今週の国内株市場は参議院選挙という政治イベントを通過して迎えたわけですが、日経平均はこれまでのところ株価水準の戻りをうかがう展開となっています。先週末に見せた株価の乱高下はひとまず落ち着きを見せている格好です。
そもそも、先週18日(木)の大幅下落の要因として、前日の米国株市場が利下げ期待の後退観測で下落していたことや、政治イベント(参議院選挙)や企業決算の見極めによる様子見、為替の円高、米中摩擦の長期化懸念などが挙げられています。
ただし、これらは新たに登場した材料ではありませんし、想定外の特別な動きがあった訳でもありません。また、これまでの株価の反応としては、「一段安でスタートした後にもみ合いの小動きが続く」というパターンが多く、取引時間中も下げ幅を拡大するという展開はあまり見られなかった光景です。そして、翌19日(金)の取引も、自律反発期待以外にコレといった材料がない中で上値を伸ばし、当日の高値圏を維持して終えています。
この2日間にわたる荒い値動きに対して「何だか良く分からない」という印象ですが、「突如として株価が大きく動く展開が発生したこと」そのものを捉える方が重要で、近いうちに相場に方向感が出てくるかもしれないことを意識しておく必要が出てきたのかもしれません。そんな中で来週は注目の米FOMCが予定されています。
米国株市場は主要株価指数が最高値圏での推移が続いていますが、これまでの株価上昇は世界景気の減速が警戒される中、米中摩擦改善や米FRBによる利下げの期待と後退を繰り返すことで描かれてきました。同じ材料によって押し上げられた株価はいわば金相場による「先食い株高」と見ることができ、株価が大きく動くとすれば下方向の可能性が高いと考えるため、注意が必要です。さらに上昇して行くにはそろそろ新たな材料が欲しいところです。

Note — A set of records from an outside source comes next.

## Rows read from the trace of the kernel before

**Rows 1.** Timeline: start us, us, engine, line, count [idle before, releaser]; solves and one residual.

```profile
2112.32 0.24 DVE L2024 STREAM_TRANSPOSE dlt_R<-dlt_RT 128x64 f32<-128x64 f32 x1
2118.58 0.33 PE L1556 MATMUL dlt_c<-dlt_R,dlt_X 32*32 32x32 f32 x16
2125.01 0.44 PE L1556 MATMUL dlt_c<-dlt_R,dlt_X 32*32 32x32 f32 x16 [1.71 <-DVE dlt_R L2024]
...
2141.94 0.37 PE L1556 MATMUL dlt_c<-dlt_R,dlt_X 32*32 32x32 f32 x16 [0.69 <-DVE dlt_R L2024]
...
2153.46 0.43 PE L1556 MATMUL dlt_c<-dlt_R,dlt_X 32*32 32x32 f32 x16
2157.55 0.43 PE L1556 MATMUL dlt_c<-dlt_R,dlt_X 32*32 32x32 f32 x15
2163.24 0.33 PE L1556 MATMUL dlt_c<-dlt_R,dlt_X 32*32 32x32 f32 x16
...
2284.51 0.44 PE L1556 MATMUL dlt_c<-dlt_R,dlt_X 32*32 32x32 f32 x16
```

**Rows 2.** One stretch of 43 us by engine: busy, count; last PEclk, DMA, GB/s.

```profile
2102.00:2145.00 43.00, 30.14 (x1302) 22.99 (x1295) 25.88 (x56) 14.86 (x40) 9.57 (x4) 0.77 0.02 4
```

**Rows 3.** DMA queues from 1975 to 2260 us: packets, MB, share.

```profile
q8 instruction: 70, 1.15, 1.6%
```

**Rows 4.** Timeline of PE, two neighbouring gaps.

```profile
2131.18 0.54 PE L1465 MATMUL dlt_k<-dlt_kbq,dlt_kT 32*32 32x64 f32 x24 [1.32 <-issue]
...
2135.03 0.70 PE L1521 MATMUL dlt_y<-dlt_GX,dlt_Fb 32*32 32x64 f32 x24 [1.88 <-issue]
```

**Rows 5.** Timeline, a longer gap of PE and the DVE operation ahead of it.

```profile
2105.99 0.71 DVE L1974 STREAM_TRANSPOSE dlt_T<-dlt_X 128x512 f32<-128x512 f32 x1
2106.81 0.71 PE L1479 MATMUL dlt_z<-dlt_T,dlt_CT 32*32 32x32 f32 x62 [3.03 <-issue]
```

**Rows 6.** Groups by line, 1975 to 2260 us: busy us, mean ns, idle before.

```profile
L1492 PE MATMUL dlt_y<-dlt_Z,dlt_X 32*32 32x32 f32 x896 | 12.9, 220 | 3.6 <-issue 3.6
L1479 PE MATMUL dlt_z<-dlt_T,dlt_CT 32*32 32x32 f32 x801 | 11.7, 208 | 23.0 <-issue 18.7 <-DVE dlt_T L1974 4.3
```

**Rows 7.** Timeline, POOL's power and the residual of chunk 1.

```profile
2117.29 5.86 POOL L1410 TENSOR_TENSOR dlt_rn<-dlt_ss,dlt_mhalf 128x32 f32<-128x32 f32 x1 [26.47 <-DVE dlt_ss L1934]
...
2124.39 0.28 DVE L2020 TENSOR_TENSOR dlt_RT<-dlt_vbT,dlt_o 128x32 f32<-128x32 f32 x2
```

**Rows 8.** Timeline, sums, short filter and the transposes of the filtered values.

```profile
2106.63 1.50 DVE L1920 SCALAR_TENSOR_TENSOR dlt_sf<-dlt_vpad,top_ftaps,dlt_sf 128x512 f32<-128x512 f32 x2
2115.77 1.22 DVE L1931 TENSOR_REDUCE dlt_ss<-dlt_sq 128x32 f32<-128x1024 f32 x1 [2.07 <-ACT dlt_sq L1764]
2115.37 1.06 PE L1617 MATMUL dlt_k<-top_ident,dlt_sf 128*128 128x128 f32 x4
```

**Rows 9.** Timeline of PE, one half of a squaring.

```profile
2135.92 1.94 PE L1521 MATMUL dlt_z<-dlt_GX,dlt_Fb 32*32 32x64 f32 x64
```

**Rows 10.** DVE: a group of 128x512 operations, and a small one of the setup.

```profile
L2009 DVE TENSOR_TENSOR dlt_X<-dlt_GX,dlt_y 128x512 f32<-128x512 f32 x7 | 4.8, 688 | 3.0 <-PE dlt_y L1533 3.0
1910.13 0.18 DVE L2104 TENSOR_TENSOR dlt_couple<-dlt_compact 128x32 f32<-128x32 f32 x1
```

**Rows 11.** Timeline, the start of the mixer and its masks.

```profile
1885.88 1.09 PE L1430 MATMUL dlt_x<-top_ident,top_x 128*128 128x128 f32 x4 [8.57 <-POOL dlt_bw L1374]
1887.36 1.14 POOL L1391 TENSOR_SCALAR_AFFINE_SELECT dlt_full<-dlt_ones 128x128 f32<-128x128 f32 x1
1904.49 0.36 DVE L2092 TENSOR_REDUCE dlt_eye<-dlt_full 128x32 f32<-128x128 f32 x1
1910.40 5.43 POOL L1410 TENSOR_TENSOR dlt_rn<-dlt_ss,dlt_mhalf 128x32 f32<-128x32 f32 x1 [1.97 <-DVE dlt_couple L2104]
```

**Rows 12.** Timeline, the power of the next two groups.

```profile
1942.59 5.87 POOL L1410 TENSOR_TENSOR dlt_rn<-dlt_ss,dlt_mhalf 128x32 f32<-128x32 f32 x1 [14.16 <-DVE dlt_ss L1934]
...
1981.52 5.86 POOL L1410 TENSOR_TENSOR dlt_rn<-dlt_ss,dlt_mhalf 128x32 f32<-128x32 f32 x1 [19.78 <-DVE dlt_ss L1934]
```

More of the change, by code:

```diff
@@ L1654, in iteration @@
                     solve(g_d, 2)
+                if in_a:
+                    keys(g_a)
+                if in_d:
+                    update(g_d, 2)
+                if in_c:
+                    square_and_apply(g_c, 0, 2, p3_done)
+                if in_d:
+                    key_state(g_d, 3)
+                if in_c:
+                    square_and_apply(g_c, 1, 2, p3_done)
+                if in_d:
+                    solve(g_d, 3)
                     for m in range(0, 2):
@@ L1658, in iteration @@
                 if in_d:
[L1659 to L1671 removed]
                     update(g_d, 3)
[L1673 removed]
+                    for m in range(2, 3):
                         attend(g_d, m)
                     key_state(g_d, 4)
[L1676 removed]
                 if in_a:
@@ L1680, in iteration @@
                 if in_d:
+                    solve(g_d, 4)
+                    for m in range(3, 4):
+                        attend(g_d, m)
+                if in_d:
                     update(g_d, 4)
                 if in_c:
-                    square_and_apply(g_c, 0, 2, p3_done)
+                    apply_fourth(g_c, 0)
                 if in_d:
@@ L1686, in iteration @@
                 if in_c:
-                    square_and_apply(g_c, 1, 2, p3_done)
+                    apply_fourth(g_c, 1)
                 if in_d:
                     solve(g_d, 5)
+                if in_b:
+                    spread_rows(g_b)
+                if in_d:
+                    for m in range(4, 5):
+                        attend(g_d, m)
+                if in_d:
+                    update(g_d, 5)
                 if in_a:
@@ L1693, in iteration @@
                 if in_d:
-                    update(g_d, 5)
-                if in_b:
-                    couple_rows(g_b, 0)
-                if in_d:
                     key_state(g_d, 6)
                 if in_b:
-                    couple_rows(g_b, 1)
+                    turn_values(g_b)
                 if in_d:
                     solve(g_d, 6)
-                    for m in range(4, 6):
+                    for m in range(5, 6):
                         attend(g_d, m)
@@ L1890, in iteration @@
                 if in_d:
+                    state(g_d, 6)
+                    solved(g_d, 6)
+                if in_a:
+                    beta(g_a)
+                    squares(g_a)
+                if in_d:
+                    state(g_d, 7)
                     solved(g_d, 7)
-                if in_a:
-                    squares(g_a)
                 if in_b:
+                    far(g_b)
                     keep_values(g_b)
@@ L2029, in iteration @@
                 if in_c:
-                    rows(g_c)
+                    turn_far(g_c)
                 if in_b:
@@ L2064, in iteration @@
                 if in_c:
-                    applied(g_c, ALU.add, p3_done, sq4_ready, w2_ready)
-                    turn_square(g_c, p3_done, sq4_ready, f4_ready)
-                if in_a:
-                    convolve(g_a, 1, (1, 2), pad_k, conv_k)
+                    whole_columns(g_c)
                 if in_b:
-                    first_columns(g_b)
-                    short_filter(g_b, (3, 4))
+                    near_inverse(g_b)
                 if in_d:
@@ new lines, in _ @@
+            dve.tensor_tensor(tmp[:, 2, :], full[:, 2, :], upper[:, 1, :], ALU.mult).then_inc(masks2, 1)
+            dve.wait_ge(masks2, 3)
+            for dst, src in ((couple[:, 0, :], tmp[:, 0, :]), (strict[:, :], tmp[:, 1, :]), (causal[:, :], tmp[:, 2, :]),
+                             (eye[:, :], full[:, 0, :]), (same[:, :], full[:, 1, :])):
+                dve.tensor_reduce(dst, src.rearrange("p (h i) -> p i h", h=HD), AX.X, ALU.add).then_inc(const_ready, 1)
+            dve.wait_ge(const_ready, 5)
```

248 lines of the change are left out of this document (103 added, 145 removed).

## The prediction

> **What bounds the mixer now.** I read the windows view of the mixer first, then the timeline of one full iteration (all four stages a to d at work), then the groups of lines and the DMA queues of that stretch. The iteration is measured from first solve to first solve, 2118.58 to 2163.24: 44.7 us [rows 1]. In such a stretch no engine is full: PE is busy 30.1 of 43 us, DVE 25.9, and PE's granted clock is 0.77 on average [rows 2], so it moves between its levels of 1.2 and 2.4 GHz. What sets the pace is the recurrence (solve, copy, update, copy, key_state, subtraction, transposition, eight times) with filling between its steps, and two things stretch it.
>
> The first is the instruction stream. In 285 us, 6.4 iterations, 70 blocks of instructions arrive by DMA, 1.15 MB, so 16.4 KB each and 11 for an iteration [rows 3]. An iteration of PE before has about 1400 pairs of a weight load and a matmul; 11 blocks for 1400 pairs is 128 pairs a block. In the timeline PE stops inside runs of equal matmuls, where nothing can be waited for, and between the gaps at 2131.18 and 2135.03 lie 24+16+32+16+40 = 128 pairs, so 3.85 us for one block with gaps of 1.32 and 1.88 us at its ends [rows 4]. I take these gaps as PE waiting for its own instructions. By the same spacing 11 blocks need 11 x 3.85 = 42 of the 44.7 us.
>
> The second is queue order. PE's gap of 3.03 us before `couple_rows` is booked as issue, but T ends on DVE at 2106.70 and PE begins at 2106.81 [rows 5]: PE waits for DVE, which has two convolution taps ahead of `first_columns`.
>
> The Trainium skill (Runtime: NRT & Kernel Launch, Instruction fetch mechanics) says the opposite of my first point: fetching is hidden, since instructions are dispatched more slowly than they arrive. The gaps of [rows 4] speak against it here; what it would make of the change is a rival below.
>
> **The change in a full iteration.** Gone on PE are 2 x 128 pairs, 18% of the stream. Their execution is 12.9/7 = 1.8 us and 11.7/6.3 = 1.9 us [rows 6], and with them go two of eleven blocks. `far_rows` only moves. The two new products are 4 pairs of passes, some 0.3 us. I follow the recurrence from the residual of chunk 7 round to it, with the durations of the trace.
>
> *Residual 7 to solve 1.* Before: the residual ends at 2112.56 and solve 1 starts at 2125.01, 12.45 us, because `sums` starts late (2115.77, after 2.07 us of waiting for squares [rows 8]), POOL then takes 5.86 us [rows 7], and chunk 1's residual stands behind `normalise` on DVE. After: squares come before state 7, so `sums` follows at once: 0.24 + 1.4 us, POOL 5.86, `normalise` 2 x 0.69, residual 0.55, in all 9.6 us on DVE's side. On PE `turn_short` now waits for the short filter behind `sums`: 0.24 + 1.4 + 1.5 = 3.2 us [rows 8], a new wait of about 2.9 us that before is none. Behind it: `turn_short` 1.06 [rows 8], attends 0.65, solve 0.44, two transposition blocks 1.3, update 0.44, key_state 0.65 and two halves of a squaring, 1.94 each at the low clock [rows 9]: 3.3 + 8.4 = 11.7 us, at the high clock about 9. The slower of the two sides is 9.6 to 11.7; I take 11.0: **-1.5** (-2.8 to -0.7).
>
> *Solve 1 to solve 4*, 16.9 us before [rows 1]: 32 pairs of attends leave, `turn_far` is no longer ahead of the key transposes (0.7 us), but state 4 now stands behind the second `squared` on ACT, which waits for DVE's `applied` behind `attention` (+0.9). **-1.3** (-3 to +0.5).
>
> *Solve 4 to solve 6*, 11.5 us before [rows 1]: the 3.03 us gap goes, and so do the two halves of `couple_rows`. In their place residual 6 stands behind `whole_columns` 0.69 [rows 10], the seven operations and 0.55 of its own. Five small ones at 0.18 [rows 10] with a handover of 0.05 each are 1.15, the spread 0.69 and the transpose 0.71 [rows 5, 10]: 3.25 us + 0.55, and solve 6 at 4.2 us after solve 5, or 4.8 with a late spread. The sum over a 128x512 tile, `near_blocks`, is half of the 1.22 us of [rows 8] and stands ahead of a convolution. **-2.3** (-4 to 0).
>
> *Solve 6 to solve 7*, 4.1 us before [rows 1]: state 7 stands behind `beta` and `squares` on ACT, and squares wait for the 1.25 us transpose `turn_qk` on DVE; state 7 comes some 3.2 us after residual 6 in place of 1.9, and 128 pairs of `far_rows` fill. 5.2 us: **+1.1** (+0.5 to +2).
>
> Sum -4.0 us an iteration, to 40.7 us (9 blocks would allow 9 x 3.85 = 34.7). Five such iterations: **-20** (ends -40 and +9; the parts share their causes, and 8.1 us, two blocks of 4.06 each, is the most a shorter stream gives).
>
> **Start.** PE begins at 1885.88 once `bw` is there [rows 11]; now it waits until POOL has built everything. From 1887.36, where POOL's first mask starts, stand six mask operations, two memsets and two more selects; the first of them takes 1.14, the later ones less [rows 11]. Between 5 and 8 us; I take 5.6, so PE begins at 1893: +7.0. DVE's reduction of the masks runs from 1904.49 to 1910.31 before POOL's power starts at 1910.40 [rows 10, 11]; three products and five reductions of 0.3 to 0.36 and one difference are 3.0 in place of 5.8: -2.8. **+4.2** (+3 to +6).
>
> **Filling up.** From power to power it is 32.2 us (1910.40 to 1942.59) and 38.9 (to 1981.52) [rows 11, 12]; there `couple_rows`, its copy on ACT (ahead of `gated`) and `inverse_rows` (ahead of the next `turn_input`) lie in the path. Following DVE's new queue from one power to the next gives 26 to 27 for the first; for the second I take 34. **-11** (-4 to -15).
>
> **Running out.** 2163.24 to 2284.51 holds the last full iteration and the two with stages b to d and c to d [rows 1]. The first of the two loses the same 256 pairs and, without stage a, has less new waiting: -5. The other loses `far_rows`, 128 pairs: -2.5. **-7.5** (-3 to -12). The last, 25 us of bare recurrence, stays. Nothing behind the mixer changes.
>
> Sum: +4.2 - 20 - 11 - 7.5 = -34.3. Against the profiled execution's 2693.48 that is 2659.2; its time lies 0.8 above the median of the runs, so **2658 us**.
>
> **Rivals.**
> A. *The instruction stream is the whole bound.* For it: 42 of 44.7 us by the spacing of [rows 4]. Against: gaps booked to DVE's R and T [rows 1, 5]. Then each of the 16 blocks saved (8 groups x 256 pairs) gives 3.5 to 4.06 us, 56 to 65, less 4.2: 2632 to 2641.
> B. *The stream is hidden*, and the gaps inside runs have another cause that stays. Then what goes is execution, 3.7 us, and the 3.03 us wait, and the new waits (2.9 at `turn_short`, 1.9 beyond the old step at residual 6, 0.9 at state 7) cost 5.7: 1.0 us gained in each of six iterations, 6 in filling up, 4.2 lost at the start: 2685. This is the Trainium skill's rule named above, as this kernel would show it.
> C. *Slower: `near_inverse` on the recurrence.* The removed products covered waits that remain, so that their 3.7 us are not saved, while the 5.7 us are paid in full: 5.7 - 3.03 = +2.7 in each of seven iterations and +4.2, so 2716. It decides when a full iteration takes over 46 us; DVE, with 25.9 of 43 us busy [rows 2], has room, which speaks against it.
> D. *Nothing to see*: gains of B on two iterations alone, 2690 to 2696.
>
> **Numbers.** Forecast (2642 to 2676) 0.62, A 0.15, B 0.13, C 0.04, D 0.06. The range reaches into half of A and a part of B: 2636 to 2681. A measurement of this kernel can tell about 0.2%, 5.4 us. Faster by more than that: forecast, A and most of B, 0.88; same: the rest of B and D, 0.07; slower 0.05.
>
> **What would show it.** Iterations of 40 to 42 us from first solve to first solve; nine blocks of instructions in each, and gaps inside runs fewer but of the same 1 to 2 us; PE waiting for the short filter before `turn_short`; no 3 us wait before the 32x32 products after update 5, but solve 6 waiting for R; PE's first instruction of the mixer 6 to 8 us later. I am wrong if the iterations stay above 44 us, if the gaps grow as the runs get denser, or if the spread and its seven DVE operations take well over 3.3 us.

もちろん、今後の利下げ期待が継続することで上値を目指す展開もあり得ますが、予防的な利下げは「かなり疲れているのにドリンク剤を飲んで無理して元気を絞り出している」状況とも言え、いざ体調を崩してしまった際には、もうドリンク剤では効かない身体になっています。金融相場が一服し、株価が調整に入ったときの下落幅が大きなものになる可能性が高くなりそうなことは想定しておく必要があるかもしれません。